# [Assignment]
Set down exactly the lines of the listing below, please, beginning with the first and ending with the line that holds "2. Space. Each".

# [Material shown]
-------------------------

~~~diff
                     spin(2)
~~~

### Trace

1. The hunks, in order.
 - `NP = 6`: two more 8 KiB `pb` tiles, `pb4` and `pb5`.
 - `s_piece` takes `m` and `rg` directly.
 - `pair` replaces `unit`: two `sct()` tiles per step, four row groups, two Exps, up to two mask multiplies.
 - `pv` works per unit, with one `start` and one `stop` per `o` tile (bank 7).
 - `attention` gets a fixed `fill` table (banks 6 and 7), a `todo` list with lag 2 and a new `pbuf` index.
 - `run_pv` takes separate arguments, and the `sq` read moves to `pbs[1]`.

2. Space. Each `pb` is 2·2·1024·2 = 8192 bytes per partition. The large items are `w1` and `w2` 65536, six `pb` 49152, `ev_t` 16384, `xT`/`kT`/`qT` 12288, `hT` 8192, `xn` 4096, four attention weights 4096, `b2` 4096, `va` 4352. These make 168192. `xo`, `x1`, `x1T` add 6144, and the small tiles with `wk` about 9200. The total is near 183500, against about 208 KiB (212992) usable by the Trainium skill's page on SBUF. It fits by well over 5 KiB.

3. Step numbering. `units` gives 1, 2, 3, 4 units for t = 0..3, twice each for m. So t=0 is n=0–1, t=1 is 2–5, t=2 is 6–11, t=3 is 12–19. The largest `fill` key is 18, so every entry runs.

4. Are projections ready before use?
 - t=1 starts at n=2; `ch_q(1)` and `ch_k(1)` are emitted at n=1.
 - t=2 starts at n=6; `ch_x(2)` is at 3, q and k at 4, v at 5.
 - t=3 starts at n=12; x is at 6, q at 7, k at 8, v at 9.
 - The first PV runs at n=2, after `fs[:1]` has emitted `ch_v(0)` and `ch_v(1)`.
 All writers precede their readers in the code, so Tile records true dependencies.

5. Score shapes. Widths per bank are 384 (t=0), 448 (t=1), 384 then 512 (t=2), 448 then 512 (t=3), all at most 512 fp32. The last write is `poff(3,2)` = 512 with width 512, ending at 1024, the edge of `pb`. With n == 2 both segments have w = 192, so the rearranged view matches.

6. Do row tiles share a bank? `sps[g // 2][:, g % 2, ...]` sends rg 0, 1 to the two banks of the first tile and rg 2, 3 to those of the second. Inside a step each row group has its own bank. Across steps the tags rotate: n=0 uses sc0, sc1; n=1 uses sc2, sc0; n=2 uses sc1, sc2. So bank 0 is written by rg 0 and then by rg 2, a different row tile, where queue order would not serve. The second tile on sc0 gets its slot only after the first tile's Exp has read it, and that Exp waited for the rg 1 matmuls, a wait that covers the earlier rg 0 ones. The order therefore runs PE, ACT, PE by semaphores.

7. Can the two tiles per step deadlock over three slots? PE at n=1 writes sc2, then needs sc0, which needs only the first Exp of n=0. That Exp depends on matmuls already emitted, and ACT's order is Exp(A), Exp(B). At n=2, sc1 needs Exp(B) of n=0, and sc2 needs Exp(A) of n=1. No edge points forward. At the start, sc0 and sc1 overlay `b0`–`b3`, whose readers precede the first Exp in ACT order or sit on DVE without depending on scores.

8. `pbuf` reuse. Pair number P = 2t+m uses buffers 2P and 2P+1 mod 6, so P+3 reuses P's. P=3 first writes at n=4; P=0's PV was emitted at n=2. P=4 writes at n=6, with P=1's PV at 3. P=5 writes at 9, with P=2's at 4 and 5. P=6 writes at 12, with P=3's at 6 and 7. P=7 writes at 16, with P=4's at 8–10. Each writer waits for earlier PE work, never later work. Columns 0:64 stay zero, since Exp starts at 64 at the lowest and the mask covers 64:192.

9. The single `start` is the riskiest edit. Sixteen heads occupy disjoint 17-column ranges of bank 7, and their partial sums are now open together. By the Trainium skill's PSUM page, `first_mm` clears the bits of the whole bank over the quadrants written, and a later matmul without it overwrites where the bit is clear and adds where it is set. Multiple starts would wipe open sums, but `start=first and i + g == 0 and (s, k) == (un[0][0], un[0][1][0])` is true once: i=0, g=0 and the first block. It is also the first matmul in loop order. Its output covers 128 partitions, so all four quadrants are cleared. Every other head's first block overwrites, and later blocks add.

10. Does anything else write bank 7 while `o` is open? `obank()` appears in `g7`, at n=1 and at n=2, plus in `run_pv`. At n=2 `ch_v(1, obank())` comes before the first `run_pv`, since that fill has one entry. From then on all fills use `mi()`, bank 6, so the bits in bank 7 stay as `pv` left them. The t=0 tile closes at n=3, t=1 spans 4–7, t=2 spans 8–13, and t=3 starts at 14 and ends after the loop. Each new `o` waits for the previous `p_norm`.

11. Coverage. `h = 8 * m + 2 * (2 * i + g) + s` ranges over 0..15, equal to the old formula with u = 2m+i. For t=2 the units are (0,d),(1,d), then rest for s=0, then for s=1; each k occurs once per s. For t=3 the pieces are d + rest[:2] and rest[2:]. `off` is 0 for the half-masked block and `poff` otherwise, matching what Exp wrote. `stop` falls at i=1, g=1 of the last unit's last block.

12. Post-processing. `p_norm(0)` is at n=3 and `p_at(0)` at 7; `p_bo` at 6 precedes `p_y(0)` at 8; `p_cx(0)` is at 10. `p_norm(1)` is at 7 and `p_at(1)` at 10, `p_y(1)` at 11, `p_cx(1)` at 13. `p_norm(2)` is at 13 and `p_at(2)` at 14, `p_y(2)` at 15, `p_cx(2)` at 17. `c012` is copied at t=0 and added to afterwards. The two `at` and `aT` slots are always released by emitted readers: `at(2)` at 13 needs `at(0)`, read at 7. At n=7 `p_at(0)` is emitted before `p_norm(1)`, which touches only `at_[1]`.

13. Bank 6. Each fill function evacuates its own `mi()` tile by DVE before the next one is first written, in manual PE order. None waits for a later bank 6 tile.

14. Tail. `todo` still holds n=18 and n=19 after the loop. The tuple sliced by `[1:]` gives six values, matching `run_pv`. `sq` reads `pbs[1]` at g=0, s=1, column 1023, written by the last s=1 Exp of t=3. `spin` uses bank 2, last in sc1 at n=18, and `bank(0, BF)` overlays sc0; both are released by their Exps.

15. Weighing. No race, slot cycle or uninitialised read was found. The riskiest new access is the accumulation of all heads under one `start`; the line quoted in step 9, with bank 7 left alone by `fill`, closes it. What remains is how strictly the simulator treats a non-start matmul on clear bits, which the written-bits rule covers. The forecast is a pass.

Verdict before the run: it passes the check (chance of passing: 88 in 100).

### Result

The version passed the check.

-------------------------

# [Exercise solution]
~~~diff
                     spin(2)
~~~

### Trace

1. The hunks, in order.
 - `NP = 6`: two more 8 KiB `pb` tiles, `pb4` and `pb5`.
 - `s_piece` takes `m` and `rg` directly.
 - `pair` replaces `unit`: two `sct()` tiles per step, four row groups, two Exps, up to two mask multiplies.
 - `pv` works per unit, with one `start` and one `stop` per `o` tile (bank 7).
 - `attention` gets a fixed `fill` table (banks 6 and 7), a `todo` list with lag 2 and a new `pbuf` index.
 - `run_pv` takes separate arguments, and the `sq` read moves to `pbs[1]`.

2. Space. Each `pb` is 2·2·1024·2 = 8192 bytes per partition. The large items are `w1` and `w2` 65536, six `pb` 49152, `ev_t` 16384, `xT`/`kT`/`qT` 12288, `hT` 8192, `xn` 4096, four attention weights 4096, `b2` 4096, `va` 4352. These make 168192. `xo`, `x1`, `x1T` add 6144, and the small tiles with `wk` about 9200. The total is near 183500, against about 208 KiB (212992) usable by the Trainium skill's page on SBUF. It fits by well over 5 KiB.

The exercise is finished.